Starting at the line that contains "L0_attn_b_out: float32 [256]", output each line through the end of the data exactly, and nothing more.

***** Listed entries *****

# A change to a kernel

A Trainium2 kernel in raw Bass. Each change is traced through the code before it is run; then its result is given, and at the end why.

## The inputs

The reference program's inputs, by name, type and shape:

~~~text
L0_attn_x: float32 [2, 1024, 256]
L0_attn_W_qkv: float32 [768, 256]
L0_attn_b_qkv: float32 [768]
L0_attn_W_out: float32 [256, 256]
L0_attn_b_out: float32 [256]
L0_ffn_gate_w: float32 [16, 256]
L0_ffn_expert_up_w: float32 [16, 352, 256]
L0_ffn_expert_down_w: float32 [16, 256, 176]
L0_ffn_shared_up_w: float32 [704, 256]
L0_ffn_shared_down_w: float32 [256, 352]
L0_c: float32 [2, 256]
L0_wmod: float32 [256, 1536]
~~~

*****

**Output**
L0_attn_b_out: float32 [256]
L0_ffn_gate_w: float32 [16, 256]
L0_ffn_expert_up_w: float32 [16, 352, 256]
L0_ffn_expert_down_w: float32 [16, 256, 176]
L0_ffn_shared_up_w: float32 [704, 256]
L0_ffn_shared_down_w: float32 [256, 352]
L0_c: float32 [2, 256]
L0_wmod: float32 [256, 1536]
~~~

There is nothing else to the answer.